The SmartFusion chips comprise three main sections: an FPGA, an MCU, and an analog section. Exploring the FPGA first, members of the family offer from 60K to 500K equivalent gates, whatever that figure might mean. A more concrete measure of logic capacity is that the family offers from 1536 up to 11,520 flipflops. There are up to 128 programmable digital I/Os and from 32 to 96 Kbits (approximately) of block RAM. The fabric can implement designs with up to 350 MHz system clocks, Actel says. The programming technology is Actel’s unique Flash process, so it’s compact, low-power, and both non-volatile and field-configurable.

The microcontroller section centers on a 100 MHz ARM Cortex M3 core with the usual complement of advanced MCU peripherals, up to 512 KBytes of Flash code store, and up to 64 KBytes of SRAM, separate from the block RAM in the FPGA section. In addition there is a single 10/100 Ethernet MAC on most of the chips in the family.

The analog section is a little harder to sketch quickly. If you are familiar with earlier Actel Fusion chips, this analog section will be familiar too. It includes 12-bit, 600 Ksample/s successive-approximation ADCs and 12-bit sigma-delta DACs (up to three of each), up to ten 50ns comparators, and a variety of current, voltage, and temperature monitors. Altogether the chips offer up to 32 analog inputs and three outputs. One of the benefits of the Flash process, Actel points out, is that it gives you the high-voltage transistors you need for simple analog design.

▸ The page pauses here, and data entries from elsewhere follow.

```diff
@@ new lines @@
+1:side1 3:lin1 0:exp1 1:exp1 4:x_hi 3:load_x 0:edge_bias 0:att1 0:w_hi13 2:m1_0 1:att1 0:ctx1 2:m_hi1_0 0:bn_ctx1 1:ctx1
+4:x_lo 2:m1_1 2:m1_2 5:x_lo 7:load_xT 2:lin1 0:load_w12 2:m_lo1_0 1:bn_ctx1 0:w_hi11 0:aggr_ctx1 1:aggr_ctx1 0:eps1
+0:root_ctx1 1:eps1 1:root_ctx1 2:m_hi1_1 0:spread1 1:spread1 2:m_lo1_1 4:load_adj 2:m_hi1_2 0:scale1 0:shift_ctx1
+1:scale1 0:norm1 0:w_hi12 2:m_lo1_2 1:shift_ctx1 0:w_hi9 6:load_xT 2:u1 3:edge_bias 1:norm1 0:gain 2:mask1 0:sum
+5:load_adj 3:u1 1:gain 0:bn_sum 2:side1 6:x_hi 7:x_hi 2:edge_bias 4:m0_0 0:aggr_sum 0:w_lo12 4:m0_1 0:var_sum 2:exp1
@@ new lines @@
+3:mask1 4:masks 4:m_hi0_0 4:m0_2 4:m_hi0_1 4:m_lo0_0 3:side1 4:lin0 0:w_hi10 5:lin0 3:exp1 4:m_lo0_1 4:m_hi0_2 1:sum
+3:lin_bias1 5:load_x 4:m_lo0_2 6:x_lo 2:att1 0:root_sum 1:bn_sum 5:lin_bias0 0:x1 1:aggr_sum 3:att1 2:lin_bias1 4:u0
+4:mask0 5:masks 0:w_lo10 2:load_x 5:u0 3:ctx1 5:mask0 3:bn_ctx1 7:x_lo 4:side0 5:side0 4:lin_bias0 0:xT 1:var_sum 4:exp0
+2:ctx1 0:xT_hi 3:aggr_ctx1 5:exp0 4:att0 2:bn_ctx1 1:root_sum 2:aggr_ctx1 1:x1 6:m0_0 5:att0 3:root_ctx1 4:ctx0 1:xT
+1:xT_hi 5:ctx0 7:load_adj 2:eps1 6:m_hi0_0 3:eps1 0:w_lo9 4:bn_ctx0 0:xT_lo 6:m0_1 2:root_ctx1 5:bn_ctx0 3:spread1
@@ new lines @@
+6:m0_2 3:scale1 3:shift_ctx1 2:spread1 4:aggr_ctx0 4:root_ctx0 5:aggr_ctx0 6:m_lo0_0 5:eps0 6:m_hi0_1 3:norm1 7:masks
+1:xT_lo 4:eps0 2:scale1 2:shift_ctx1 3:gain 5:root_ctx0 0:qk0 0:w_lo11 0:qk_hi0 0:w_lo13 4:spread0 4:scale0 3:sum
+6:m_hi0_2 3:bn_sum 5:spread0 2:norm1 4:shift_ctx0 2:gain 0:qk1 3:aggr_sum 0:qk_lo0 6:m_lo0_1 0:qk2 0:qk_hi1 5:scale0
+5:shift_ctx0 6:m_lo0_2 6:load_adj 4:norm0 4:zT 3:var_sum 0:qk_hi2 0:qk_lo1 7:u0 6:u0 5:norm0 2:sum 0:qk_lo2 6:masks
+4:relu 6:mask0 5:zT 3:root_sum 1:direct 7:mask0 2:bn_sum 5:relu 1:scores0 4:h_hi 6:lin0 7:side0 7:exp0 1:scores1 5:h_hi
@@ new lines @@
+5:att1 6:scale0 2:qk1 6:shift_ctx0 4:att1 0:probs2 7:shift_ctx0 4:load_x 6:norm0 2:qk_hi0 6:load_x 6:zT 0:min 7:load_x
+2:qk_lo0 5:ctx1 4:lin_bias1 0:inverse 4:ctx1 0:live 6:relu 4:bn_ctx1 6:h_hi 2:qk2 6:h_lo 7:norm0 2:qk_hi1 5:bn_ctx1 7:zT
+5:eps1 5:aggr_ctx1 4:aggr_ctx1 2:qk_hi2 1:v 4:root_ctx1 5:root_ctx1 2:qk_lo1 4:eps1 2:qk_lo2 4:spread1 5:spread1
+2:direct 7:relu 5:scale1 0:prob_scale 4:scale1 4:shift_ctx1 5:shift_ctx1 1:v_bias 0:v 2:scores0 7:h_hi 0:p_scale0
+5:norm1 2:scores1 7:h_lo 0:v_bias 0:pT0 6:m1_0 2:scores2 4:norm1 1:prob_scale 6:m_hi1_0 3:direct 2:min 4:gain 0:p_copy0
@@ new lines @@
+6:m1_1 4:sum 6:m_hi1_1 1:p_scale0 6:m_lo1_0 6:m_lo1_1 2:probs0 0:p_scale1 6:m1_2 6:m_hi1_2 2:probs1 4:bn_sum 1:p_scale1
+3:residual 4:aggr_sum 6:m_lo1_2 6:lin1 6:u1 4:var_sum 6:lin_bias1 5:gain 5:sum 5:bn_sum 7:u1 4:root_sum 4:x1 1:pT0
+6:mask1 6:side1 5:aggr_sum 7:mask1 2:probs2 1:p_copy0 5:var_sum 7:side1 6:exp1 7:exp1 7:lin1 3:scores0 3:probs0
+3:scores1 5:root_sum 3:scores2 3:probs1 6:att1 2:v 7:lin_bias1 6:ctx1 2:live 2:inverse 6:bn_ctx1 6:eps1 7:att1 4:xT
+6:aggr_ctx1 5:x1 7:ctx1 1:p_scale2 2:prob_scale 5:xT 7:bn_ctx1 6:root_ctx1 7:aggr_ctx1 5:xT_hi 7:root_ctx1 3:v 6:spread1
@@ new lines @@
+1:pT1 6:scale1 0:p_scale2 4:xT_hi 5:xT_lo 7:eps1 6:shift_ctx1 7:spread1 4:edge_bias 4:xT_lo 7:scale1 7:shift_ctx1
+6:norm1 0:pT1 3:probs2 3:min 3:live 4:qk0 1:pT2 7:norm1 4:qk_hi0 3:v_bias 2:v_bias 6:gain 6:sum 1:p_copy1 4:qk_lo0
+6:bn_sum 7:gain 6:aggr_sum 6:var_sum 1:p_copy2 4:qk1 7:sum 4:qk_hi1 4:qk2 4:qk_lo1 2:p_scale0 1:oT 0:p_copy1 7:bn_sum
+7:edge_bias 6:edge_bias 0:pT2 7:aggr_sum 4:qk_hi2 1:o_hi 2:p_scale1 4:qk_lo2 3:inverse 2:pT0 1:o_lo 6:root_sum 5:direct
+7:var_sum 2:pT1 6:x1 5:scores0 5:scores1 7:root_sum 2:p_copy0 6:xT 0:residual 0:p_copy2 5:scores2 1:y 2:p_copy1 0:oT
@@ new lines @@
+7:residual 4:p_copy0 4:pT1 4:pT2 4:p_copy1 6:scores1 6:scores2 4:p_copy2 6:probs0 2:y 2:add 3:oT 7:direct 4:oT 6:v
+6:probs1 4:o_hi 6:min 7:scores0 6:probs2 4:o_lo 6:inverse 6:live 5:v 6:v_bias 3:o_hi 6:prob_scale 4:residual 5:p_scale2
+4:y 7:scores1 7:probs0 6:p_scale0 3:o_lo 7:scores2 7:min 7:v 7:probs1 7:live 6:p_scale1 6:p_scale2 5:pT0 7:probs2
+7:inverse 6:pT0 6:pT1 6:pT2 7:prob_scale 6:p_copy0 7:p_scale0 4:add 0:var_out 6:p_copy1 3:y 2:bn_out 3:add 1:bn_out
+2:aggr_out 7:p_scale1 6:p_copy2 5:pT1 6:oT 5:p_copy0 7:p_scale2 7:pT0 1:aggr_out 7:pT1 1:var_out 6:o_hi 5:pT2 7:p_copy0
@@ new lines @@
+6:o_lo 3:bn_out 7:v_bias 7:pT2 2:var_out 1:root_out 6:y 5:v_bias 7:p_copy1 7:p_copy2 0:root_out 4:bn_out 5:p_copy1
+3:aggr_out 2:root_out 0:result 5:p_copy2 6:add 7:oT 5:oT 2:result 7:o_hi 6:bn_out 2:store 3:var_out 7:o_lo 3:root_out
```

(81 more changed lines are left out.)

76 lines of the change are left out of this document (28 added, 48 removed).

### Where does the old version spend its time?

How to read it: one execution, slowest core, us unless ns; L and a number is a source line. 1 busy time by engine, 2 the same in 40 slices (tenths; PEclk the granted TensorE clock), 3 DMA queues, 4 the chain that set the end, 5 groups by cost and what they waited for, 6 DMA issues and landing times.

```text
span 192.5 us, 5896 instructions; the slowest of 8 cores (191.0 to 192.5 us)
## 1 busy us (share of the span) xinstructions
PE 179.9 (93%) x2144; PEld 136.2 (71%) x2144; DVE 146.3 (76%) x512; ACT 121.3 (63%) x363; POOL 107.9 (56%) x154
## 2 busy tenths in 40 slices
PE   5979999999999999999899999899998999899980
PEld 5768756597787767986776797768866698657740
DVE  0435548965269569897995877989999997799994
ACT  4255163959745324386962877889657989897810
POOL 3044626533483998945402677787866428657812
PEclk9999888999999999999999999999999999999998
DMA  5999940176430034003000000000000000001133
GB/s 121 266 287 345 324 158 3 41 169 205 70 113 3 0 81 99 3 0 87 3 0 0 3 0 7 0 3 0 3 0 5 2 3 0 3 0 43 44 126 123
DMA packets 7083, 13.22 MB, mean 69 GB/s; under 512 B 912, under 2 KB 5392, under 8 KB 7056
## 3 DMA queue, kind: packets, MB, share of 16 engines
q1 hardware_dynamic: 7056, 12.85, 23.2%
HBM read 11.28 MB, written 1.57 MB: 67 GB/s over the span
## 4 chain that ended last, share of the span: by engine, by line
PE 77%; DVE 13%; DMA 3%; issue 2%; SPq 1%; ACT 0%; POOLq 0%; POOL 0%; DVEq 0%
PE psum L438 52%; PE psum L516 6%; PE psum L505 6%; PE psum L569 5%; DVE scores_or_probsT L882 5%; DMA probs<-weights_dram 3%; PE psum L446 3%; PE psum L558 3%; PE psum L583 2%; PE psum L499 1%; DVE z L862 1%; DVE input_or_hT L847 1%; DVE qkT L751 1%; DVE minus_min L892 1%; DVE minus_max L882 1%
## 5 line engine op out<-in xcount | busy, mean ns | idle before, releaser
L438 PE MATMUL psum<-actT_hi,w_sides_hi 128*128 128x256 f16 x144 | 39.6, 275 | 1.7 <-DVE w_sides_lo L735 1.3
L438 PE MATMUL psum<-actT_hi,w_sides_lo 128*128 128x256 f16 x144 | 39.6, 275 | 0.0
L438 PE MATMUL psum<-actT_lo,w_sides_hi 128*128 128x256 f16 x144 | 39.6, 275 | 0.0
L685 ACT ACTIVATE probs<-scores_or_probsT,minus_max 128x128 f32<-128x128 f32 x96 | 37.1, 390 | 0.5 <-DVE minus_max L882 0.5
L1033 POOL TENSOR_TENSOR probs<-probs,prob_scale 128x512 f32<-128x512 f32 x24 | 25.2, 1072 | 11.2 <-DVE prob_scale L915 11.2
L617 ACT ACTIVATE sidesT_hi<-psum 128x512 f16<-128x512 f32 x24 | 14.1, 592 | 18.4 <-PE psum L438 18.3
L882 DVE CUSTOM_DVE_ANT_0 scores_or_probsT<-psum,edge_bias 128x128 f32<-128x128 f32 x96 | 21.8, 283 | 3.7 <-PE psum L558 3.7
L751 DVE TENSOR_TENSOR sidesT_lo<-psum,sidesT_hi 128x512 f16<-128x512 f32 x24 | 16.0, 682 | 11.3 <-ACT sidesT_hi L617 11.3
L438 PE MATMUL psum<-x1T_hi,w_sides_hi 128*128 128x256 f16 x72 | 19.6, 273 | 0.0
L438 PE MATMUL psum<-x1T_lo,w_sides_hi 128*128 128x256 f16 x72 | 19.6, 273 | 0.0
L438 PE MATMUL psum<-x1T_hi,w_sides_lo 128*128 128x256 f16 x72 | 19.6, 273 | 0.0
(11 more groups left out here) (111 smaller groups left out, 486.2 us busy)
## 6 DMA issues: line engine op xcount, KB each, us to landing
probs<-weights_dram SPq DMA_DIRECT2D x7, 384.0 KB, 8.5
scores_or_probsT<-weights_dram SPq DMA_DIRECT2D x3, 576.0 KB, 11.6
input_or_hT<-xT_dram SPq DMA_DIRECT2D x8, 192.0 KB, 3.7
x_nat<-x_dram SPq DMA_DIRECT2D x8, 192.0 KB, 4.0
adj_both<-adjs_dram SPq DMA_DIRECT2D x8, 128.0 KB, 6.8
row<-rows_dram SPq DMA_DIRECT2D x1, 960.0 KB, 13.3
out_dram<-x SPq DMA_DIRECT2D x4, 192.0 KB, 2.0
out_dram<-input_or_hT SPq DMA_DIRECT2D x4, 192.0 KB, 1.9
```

Another interesting feature of the analog section is a dedicated 8-bit MCU Actel calls the Analog Compute Engine. Actel senior product marketing manager Rajiv Nema says that users program the ACE through a GUI, and the core in turn sets up parameters of the analog section such as sample rates on the converters, collects data from the ADCs, and drives the DACs. The ACE also serves as the interface between the analog section an the rest of the chip.

The FPGA, MCU, and analog sections are joined through a conventional AMBA AHB structure. The AHB matrix connects directly into the FPGA fabric, giving plenty of bandwidth for accelerators or low-latency digital preprocessing engines. This becomes particularly important, for example, in Actel’s motor control reference design, where slower control loops, with latencies longer then 10 µs goes through the MCU peripherals and is handled in software, and loops faster than that go through dedicated hardware in the FPGA fabric.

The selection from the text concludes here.